That would be an interesting story to tell your grandkids.
“When I saw her taking out the trash behind a starbucks, I knew your grandma was the one”
That would be an interesting story to tell your grandkids.
“When I saw her taking out the trash behind a starbucks, I knew your grandma was the one”
Go call your team “You guys!”. And make a dongle joke while you’re at it. Especially around the one with “hot” in her name.
A distant relative was proposed to by her boyfriend at a remote quarry. He thought it would provide a dramatic backdrop - she got a bit nervous. I guess he didn’t get the memo that a quarry also provides a good place to bury bodies.
They do say romance is dead.
I found a very distant cousin on Ancestry and sent her some info on one of her ancestors. She emailed me back with - and I quote - “Thanks! ”
pretty sure you and I are very, very distant cousins, and i’m definitely sure you’ve never sent me an email
OK, fine, you and I are kissin’ cousins then!!!
I held the door open for a lady going into sbux and she said “Thanks!”. She had a real bounce in her step and other things, IYKWIM.
^^ TPIWWP ^^
share the love, man!
Use your imagination.
“Sunny” on Instagram wantsta send me a message:
"Hii (real name) you popped up on my screen and I thought you where kinda cute, I’m to shyyy lmao, that’s why I message you with a facke acc… can you send me a reply if you wanna see me? "
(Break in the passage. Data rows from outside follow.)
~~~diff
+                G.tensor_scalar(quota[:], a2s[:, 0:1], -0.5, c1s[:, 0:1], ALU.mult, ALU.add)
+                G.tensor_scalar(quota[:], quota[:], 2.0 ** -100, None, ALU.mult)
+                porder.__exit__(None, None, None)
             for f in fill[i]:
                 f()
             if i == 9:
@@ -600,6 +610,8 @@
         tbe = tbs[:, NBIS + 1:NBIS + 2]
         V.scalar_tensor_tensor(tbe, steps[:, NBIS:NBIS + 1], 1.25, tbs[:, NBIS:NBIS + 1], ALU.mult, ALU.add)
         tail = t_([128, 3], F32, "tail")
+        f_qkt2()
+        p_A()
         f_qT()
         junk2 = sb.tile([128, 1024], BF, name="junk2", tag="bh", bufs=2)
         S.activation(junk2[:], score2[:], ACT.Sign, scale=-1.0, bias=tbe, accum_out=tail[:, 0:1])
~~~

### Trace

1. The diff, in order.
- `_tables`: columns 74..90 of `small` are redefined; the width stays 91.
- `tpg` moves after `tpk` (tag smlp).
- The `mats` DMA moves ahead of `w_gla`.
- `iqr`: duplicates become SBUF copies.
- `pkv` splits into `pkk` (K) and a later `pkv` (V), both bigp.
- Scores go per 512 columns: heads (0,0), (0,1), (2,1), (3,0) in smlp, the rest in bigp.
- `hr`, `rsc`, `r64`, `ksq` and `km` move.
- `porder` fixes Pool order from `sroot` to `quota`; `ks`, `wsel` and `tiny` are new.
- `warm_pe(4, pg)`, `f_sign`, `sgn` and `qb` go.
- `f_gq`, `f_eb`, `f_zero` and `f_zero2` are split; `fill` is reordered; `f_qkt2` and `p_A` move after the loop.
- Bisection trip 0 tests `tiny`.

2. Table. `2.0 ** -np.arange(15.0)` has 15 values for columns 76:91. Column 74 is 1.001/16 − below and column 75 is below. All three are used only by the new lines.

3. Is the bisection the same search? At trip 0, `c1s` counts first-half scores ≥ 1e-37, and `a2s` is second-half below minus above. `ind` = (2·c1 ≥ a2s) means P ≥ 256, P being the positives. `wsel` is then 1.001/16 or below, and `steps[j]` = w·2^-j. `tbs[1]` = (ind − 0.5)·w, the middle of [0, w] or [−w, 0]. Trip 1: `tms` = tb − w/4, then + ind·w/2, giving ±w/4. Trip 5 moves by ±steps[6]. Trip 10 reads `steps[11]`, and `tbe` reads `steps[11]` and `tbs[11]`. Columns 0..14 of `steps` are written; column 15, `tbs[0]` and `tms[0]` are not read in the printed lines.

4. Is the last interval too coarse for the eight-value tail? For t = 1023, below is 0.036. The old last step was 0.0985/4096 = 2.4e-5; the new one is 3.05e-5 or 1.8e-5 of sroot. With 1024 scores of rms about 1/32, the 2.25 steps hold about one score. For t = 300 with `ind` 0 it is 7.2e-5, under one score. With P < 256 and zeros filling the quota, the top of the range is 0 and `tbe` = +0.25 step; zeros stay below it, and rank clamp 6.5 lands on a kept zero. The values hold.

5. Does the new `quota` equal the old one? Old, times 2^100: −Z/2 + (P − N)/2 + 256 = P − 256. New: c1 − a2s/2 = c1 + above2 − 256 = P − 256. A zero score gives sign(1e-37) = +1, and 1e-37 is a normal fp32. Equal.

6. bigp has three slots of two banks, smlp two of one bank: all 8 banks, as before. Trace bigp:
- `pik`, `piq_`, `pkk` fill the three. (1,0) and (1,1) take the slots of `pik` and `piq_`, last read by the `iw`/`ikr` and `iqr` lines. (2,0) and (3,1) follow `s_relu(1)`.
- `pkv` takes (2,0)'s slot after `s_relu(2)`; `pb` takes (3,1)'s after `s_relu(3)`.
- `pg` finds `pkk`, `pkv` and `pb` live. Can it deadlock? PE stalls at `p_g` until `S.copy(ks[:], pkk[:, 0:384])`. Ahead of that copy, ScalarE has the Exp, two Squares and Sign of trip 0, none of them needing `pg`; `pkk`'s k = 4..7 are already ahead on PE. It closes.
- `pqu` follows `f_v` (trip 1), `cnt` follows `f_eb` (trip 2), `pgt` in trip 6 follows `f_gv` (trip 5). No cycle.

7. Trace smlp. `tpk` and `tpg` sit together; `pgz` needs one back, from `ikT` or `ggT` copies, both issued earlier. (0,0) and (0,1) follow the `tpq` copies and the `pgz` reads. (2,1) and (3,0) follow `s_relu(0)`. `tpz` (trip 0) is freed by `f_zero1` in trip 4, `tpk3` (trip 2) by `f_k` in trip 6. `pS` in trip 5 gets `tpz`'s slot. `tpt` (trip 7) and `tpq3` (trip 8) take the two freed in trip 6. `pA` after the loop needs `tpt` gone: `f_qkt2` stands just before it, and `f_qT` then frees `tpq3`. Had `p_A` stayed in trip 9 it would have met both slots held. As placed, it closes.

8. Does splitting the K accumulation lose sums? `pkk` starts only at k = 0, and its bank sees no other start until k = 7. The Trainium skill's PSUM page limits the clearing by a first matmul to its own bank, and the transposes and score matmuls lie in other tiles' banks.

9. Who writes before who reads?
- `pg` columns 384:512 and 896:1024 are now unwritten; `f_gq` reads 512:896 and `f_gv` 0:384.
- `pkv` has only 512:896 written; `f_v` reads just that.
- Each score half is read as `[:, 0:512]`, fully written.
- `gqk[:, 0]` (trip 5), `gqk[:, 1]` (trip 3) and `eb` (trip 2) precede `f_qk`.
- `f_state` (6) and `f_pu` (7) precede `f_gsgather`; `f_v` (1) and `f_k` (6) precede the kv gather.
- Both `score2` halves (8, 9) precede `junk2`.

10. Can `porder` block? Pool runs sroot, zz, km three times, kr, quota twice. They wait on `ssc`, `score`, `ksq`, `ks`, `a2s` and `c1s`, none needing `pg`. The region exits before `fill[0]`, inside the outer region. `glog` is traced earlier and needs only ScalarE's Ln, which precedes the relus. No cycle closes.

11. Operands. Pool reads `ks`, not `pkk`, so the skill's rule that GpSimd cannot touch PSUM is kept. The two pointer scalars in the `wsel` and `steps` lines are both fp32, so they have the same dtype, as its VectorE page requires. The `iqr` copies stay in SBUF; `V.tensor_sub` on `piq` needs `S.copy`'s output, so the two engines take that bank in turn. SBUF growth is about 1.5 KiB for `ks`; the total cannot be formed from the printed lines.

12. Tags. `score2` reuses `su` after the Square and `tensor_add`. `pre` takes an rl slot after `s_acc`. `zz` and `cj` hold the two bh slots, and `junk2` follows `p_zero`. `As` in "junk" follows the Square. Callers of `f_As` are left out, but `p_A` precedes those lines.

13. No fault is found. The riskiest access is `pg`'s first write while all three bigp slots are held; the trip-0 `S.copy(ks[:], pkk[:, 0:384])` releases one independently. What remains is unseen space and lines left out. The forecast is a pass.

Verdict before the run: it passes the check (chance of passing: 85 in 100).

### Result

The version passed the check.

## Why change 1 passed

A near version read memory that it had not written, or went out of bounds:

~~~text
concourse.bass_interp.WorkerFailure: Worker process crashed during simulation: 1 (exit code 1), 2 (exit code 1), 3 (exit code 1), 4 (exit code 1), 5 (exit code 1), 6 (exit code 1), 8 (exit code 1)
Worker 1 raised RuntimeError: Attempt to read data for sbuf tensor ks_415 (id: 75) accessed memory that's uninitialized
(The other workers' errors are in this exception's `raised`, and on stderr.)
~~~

“She” seems nice, but her grammar and spelling need work.
And Instagram sez we can create kyoooot nicknames for each other!!! I wonder if Mr. Pudgy is taken already…
They called me Tubby Bitch in college, pretty sure I’ve got dibs.
I got some dim sum at the Asian/Halal grocer. When the lady was handing me the bag, our fingertips brushed!!!
Two fingertips at the same time?
ALMOST!!!
Was at a bar last night and a guy came up to me and asked what I was drinking.
But it turns out he thought I was one of his coworkers… which I was not!
Ah, remote work can be hilarious sometimes.
Or that’s a great way to downplay what he was really trying.